Recorded data
Content starts

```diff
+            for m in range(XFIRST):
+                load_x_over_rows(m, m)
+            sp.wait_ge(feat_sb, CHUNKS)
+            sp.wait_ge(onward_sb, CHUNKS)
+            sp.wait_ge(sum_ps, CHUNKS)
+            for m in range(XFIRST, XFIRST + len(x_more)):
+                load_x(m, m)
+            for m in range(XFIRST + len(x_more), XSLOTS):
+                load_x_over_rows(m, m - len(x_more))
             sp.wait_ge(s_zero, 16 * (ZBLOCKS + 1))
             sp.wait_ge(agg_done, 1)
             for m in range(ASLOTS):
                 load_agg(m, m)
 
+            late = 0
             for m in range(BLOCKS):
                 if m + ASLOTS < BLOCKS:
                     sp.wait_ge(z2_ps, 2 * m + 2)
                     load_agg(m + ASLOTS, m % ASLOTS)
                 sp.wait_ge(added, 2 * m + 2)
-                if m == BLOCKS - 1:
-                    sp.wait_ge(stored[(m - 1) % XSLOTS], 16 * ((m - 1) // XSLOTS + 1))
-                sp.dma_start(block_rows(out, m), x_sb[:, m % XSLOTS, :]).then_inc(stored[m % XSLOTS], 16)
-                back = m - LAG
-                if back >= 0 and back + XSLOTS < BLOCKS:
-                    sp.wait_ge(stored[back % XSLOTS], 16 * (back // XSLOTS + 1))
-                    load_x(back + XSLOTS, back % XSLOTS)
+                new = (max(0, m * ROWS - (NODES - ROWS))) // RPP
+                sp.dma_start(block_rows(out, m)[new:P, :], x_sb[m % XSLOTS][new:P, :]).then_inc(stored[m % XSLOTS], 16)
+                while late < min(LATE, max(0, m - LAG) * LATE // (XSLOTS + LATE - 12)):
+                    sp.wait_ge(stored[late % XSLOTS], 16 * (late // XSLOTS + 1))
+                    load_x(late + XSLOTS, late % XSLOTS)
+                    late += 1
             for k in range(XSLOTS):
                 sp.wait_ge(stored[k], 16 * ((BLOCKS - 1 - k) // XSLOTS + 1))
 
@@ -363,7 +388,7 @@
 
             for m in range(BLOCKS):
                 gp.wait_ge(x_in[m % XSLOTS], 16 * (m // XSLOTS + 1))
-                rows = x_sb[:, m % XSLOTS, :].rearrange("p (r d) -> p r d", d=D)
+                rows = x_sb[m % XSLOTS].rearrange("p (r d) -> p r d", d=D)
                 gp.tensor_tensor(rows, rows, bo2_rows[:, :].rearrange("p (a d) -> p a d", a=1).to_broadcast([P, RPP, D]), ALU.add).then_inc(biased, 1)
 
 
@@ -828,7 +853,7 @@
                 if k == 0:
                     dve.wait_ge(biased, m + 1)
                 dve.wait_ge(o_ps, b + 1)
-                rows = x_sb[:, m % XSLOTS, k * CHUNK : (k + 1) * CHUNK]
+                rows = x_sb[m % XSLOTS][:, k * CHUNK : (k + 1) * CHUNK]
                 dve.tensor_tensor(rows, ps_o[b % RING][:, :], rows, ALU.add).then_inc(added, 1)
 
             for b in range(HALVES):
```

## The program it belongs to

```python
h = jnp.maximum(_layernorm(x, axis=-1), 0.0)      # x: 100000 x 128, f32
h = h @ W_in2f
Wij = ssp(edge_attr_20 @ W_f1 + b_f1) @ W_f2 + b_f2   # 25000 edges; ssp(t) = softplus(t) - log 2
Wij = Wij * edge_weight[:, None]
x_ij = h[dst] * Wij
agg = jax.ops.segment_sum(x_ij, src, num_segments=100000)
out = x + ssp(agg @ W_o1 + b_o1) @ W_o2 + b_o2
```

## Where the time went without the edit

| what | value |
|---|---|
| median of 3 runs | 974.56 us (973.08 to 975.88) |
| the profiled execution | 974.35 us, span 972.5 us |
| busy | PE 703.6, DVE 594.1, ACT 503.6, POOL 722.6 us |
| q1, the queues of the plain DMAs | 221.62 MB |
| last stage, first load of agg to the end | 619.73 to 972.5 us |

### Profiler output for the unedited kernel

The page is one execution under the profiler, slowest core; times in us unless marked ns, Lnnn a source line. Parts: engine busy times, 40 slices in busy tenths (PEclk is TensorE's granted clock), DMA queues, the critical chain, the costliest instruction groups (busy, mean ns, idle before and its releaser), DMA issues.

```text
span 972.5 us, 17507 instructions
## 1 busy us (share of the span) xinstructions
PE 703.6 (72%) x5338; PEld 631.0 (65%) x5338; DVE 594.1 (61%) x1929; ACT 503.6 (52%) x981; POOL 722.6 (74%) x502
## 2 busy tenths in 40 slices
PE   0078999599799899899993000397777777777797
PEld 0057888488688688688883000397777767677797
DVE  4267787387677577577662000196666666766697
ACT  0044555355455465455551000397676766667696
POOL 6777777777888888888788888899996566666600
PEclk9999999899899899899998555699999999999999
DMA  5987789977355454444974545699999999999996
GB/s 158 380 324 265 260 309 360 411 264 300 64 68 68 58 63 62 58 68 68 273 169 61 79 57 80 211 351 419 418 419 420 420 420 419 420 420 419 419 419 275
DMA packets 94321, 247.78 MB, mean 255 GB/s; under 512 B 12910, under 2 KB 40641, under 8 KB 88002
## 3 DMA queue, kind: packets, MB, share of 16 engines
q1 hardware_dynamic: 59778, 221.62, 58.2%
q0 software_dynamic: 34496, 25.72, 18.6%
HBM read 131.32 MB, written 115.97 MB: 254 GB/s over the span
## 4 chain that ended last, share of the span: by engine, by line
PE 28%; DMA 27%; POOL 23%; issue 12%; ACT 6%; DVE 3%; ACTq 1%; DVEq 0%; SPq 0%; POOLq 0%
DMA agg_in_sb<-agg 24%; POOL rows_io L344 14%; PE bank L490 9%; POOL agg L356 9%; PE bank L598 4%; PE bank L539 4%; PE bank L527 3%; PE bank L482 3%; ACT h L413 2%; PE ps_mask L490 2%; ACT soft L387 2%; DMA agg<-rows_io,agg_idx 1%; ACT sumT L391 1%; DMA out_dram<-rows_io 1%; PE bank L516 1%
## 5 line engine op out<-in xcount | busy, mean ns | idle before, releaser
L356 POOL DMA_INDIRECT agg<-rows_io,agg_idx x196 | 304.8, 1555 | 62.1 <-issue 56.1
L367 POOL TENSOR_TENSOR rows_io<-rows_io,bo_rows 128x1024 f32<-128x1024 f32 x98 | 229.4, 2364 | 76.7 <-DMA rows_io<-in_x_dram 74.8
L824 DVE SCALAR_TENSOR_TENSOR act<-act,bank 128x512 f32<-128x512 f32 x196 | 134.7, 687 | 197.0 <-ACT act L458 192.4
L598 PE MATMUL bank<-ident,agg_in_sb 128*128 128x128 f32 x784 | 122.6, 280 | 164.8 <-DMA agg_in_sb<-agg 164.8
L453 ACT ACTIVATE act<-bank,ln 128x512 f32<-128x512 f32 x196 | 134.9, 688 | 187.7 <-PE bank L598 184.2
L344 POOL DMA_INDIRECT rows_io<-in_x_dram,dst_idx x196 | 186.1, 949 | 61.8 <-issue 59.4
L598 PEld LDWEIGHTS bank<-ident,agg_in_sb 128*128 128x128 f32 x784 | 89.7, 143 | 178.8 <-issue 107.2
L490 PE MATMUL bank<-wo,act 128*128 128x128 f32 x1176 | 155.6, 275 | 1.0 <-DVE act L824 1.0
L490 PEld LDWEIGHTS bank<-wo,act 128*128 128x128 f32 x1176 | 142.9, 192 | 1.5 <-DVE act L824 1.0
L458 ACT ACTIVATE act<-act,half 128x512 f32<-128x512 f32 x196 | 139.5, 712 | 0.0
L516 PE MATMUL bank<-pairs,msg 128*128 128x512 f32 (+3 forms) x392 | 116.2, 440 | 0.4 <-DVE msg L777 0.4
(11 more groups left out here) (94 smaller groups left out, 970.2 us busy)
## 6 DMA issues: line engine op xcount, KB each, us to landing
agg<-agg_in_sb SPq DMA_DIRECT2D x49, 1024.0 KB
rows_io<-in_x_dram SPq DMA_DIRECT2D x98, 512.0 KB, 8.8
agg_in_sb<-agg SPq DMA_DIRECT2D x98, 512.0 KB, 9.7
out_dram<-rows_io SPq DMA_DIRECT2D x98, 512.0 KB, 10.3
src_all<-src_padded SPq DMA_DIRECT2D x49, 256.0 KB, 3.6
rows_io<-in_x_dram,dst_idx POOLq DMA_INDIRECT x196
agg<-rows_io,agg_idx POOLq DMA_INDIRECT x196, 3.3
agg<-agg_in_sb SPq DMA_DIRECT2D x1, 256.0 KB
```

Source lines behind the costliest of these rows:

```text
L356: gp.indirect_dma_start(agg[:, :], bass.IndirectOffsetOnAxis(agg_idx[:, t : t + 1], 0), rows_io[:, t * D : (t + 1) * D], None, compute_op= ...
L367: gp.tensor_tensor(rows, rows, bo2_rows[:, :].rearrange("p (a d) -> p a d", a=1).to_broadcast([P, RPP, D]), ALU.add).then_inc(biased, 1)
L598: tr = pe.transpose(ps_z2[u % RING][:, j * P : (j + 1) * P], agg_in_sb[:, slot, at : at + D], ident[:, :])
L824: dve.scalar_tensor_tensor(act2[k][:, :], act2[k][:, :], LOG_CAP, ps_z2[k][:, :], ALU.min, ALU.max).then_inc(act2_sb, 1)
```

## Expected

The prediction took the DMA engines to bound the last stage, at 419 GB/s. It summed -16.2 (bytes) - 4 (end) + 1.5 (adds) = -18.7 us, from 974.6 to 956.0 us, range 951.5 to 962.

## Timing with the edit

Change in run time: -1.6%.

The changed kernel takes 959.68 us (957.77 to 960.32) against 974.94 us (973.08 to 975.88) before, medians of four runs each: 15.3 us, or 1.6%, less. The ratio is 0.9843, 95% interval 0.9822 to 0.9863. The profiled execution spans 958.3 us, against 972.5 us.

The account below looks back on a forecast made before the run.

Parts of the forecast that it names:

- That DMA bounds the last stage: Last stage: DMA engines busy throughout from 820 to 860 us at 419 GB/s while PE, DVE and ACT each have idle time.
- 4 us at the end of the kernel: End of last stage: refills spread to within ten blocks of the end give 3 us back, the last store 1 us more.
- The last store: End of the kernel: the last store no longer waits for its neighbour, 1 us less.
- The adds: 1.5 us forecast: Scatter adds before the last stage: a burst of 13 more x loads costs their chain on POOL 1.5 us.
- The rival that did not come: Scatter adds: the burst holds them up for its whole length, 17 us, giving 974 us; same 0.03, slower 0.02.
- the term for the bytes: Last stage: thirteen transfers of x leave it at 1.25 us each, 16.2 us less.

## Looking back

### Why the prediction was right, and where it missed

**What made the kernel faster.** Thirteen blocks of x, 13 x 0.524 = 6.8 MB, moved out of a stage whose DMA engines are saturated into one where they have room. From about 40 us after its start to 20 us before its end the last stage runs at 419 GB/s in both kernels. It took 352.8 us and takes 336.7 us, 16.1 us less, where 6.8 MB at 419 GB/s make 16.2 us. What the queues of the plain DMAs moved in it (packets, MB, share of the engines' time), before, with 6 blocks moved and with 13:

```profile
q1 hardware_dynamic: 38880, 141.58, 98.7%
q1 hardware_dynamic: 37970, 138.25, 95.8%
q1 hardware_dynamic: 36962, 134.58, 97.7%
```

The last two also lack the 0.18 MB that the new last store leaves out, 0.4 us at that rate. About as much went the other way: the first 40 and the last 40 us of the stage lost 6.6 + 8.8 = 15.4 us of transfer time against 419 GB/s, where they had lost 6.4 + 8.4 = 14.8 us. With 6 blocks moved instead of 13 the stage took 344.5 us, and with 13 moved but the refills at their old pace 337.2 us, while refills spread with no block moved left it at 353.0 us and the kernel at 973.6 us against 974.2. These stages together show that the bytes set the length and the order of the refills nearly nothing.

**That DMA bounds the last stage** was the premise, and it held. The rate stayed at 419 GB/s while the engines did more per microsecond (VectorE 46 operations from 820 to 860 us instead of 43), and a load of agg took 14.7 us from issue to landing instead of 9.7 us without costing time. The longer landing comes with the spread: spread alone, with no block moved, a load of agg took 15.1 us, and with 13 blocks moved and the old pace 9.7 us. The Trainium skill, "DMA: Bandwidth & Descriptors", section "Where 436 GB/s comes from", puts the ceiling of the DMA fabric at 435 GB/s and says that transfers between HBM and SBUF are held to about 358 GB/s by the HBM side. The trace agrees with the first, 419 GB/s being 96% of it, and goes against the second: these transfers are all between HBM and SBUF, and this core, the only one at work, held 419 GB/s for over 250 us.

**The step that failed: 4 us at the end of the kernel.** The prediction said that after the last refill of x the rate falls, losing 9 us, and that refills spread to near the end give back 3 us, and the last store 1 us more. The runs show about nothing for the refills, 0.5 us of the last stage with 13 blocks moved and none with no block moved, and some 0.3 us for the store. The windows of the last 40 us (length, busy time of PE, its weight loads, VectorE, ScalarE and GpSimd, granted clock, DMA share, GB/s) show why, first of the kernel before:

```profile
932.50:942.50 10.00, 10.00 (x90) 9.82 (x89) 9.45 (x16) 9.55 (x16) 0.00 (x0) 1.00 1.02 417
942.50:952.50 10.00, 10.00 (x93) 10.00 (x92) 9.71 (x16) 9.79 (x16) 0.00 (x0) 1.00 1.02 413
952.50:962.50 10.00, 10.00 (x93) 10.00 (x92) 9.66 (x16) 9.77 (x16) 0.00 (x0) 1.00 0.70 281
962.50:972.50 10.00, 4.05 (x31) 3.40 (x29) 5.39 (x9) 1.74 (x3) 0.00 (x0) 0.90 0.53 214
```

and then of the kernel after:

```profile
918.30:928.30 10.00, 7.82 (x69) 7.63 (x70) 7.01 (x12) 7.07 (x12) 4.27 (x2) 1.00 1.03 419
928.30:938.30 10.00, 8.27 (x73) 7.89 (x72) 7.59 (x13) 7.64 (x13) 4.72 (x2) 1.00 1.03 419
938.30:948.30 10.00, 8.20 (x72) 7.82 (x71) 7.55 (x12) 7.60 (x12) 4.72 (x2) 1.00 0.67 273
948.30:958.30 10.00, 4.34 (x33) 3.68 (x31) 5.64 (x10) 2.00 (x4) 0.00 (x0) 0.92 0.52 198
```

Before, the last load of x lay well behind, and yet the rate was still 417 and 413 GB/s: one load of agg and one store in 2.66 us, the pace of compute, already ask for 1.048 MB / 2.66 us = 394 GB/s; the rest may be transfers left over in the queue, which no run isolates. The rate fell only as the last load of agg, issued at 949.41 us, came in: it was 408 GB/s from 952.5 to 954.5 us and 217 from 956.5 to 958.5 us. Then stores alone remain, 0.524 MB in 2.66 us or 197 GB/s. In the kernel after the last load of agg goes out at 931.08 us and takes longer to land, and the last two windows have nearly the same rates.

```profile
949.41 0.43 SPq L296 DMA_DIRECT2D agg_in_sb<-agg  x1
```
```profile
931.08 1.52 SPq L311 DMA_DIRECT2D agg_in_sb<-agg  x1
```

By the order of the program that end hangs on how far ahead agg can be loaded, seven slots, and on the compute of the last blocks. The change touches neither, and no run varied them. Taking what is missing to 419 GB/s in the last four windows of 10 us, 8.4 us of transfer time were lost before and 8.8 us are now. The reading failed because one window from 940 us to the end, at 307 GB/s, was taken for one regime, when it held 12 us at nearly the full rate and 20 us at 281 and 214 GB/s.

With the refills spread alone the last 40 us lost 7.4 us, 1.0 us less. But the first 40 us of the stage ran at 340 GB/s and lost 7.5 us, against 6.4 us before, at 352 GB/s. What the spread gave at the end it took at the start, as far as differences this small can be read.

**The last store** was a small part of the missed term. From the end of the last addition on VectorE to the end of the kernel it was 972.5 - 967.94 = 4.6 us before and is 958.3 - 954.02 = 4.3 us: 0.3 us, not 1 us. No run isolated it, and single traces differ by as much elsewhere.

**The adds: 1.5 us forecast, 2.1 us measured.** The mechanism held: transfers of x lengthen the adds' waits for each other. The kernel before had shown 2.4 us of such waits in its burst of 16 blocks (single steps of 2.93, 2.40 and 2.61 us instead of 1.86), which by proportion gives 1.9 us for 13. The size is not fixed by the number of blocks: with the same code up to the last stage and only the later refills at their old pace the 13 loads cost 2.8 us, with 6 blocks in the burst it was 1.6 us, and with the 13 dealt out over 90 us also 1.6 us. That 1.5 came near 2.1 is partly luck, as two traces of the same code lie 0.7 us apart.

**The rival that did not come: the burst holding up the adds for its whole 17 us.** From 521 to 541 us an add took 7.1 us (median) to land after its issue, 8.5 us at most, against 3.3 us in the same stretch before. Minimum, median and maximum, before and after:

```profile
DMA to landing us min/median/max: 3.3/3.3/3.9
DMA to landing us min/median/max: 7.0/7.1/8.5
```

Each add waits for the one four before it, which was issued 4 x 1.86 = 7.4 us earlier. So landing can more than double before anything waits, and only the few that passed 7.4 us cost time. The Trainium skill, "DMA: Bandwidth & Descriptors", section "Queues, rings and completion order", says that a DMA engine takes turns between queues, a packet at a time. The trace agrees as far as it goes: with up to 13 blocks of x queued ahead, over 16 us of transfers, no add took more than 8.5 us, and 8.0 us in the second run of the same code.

Content ends
Content starts

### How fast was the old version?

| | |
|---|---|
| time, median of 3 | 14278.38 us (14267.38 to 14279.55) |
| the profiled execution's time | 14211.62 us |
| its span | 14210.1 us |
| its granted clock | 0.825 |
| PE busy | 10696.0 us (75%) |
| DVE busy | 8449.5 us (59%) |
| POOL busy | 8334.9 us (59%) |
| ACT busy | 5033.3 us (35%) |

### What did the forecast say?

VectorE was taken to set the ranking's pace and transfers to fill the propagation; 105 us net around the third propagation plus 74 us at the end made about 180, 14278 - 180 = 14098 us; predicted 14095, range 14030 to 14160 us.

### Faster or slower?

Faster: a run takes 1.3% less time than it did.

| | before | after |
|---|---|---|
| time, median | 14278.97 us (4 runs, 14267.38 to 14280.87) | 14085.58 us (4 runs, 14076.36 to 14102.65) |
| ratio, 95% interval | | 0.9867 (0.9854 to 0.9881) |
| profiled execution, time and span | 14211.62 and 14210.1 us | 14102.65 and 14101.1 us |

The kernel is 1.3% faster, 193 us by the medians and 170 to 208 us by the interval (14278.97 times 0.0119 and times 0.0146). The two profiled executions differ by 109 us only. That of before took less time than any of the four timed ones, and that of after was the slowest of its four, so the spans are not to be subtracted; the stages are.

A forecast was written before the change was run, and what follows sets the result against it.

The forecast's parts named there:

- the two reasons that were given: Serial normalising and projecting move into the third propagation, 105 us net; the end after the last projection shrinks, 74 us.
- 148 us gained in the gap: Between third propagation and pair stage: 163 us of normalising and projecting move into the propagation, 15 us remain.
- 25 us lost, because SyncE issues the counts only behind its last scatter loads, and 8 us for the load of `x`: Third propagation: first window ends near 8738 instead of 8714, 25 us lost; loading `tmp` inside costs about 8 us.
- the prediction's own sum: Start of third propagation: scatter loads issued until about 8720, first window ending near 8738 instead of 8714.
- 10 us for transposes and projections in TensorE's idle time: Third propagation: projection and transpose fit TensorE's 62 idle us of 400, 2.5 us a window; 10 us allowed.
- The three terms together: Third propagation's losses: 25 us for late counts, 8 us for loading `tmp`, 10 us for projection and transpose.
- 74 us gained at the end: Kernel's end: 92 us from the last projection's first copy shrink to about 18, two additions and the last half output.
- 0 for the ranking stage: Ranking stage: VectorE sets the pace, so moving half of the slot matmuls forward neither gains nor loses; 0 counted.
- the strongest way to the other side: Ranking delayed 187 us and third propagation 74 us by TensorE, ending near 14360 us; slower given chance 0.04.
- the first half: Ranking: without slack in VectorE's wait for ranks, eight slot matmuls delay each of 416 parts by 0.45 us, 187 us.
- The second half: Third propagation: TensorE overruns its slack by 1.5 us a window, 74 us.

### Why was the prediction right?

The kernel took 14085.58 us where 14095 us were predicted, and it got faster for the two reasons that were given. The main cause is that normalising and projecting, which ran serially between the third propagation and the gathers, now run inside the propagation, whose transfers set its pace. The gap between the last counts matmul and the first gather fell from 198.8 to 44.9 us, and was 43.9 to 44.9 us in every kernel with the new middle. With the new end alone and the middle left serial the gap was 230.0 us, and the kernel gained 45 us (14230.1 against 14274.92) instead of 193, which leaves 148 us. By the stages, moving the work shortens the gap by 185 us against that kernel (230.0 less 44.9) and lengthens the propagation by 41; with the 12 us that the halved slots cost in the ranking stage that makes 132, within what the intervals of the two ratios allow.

Content ends

Exercise
How many lines in the records above contain the word "ending"? Answer with the number only.

Exercise solution
2